Coaching is Catching On!
I am excited that so many districts are implementing coaching. From the very beginning of e2L in 2011, we took the stance that we would not waste taxpayer dollars; therefore, we will turn down business rather than provide training without coaching. Research shows that training without coaching only transfers to implementation at a rate of 5%, but training with coaching transfers to implementation at a rate near 95% (Joyce & Showers, 2002). Additionally, according to The Effect of Teacher Coaching on Instruction and Achievement, recently published by Brown University: “Effects on achievement also are larger than pooled estimates from 27 causal studies of almost all other school-based interventions reviewed by Fryer (2017) including student incentives, teacher pre-service training, merit-based pay, general PD, data-driven instruction, and extended learning time,” (Kraft, Blazar, & Hogan). I am excited that leaders are using this research to make decisions because it means that all dollars (estimated at $8 billion annually) spent on professional learning has a chance to make a difference. That difference can impact learners’ lives and public education as a whole through talent transformation.


Where’s the Data?
Here are the challenges that we have now that so many districts are implementing coaching.

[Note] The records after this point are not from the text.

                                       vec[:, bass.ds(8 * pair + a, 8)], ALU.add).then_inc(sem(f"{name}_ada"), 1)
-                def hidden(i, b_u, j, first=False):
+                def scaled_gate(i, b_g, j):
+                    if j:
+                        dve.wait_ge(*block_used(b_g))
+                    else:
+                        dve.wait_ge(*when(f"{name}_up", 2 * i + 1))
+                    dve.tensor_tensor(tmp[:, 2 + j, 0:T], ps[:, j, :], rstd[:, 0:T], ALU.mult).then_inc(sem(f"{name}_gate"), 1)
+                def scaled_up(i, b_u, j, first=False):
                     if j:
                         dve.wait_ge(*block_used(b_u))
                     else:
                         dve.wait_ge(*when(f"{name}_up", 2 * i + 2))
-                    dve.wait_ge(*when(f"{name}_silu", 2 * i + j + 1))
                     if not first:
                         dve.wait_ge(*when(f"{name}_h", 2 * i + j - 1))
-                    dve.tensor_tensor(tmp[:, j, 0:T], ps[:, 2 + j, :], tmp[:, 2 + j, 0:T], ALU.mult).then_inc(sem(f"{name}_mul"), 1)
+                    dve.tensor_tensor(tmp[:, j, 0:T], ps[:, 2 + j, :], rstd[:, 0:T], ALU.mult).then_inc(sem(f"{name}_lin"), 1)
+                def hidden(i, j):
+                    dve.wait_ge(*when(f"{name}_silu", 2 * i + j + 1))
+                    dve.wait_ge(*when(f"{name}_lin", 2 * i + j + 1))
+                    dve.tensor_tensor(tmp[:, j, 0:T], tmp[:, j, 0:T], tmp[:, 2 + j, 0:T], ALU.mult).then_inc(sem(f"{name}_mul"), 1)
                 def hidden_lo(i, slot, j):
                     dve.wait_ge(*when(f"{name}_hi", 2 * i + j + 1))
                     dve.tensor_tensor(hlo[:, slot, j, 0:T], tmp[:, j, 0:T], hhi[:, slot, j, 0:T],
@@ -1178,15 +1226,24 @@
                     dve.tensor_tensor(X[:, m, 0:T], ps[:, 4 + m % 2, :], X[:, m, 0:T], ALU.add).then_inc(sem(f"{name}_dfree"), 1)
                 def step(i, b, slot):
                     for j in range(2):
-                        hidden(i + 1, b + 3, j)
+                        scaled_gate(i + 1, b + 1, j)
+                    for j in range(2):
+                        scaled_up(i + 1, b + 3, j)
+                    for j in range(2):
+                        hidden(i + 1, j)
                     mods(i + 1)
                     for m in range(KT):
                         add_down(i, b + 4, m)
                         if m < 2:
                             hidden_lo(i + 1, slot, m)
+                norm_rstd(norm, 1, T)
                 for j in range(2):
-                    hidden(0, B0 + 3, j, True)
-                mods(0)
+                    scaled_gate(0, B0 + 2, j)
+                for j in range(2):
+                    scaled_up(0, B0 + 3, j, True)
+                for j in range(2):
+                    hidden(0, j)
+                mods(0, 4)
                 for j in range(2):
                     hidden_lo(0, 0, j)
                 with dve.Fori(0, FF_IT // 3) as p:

- Is coaching being implemented in a way to get these results?
- Is it being treated like the powerful tool that it is?
- Is it being studied and defined precisely and iterated in order to improve it?
- Is it being documented? Most leaders with whom I visit outside of our partner districts say that they do not have a way to know what is actually happening. I recently saw data on student performance and accountability ratings shared and credited to a particular coaching model without any data having been collected and analyzed on the actual coaching.
- How many conversations led to those increases?
- How many observations?
- What was the content of the coaching process?
- What were the coaching standards?
- Which teachers or leaders grew the most?
- Was the growth from coaching for adults correlated to the increases in scores for learners? If no data is collected or if it collected in separate locations, then nobody really knows.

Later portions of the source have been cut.